The administration outlined three levy scenarios the board had requested. One scenario at 2.25% would produce an approximate levy of $73.5 million; lower levy targets at 1.95% and 1.58% were also shown with corresponding dollar differences for the board’s consideration. The presenter explained that a $1.34 million transfer to capital in the expenditure side raised the draft levy to roughly 3.92% and that reducing that transfer was one lever to lower the levy.
Board members debated tradeoffs between using fund balance, increasing the levy, or proposing a bond for the district’s five‑year capital needs, which one member estimated at $50 million to $55 million. "The bill is coming due," a board member said, urging the board to decide whether to fund projects through taxes, debt or reserves.

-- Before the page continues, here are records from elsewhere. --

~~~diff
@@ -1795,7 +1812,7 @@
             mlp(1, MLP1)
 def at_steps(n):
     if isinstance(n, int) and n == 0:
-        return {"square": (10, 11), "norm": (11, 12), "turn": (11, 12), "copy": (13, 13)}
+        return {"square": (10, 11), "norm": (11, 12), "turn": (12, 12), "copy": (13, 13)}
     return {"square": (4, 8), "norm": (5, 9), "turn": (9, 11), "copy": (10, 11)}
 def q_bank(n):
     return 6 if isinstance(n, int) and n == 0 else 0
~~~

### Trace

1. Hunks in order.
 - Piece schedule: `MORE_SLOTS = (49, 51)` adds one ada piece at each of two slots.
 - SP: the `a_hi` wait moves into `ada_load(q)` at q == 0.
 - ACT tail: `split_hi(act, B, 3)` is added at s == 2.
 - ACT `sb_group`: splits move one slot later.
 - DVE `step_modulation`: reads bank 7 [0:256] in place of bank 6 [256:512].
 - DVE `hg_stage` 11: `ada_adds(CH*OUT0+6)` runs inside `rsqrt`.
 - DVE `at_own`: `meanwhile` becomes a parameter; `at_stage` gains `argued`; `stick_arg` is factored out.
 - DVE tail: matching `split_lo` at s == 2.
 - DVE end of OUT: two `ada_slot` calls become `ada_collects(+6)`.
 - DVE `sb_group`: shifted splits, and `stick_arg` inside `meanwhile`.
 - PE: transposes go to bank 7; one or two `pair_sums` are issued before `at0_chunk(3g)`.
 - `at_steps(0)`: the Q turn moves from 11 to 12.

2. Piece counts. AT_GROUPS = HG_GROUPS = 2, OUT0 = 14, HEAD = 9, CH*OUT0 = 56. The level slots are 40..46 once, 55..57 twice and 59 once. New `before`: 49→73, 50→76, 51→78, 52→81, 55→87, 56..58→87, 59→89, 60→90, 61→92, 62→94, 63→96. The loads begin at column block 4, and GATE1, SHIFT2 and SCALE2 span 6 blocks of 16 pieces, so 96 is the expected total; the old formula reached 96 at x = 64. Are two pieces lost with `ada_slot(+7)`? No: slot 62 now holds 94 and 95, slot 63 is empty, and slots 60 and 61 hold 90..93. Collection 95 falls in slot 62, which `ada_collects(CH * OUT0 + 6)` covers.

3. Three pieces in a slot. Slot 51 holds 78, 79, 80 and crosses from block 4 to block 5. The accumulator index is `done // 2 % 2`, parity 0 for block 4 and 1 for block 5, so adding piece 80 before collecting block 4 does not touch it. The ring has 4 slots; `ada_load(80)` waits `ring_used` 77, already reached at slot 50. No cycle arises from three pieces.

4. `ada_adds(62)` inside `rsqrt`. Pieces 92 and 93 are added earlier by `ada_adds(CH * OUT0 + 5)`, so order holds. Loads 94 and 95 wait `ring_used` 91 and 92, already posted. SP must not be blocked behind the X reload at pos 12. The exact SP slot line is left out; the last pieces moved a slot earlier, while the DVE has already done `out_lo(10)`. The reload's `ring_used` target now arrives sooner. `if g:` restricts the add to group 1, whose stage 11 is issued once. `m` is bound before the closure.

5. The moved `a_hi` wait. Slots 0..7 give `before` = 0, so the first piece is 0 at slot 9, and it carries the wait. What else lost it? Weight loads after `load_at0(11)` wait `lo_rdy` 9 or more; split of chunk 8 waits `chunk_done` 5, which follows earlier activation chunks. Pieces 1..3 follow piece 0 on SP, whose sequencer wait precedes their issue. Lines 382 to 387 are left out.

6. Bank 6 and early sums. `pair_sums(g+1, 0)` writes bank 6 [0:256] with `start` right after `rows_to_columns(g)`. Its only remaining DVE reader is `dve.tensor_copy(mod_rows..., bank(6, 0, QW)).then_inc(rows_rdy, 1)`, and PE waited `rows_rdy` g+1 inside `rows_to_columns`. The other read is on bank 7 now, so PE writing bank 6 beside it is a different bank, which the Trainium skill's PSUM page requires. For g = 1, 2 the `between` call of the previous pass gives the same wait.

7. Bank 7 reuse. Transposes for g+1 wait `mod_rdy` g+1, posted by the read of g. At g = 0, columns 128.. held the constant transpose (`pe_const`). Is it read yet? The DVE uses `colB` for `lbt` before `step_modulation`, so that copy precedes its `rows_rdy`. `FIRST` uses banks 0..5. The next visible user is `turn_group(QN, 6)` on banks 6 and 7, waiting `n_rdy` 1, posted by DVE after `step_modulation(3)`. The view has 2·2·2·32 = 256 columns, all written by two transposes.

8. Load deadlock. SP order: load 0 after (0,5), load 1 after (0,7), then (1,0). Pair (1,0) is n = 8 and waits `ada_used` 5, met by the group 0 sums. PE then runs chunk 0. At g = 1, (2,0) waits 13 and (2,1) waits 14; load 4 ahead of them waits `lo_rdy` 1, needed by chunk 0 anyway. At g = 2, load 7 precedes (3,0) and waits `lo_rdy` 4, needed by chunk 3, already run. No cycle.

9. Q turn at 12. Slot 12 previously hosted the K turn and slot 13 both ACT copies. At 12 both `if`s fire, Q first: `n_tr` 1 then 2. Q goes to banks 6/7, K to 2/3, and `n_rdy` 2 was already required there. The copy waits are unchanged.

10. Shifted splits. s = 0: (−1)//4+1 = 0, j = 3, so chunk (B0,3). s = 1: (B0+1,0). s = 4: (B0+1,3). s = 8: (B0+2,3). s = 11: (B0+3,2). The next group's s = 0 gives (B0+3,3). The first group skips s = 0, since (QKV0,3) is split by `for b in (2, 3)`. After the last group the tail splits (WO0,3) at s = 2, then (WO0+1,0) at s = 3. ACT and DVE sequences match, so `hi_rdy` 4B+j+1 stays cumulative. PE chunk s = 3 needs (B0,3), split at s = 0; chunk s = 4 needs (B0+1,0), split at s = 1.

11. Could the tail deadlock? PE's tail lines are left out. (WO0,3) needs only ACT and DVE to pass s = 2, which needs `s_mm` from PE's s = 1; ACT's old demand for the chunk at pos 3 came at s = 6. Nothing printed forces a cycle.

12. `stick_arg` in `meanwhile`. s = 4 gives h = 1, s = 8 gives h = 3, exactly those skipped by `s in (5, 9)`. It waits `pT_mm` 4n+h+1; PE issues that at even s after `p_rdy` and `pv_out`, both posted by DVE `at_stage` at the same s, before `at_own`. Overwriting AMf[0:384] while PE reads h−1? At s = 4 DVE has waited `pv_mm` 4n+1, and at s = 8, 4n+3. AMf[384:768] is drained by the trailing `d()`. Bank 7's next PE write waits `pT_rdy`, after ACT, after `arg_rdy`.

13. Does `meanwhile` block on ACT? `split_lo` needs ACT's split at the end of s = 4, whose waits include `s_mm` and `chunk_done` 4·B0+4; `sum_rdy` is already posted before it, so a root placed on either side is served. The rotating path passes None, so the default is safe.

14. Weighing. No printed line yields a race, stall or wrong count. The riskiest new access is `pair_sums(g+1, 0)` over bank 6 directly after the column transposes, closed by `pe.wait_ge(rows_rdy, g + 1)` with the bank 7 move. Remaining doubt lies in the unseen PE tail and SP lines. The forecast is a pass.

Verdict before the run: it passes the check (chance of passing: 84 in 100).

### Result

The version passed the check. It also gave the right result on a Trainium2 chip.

On the operating side, the board and administration worked through an on‑screen worksheet that modeled specific reductions, including proposed cuts to athletic trip subsidies, postponing some flexible classroom furniture purchases, trimming select maintenance vehicle purchases, and scaling back planned HVAC classroom projects. Administrators cautioned that some reductions would require adding FTEs elsewhere (for example, splitting a language teacher between two languages) or could be limited by certification and contract constraints.
Members asked the administration to produce iterative models that show how changes to the transfer‑to‑capital amount affect the district’s maximum allowable levy and to provide a curated list of recurring discretionary items (the board referred to this as the district's "20%" carryover) for a follow‑up workshop. The presenter said staff would run those calculations and recommended consulting bond counsel and the district architect before pursuing a voter bond.
There was no final vote on a levy at the session; the board directed staff to return with updated worksheets and to schedule a follow‑up meeting to finalize recommended cuts before public hearings and the May budget timeline.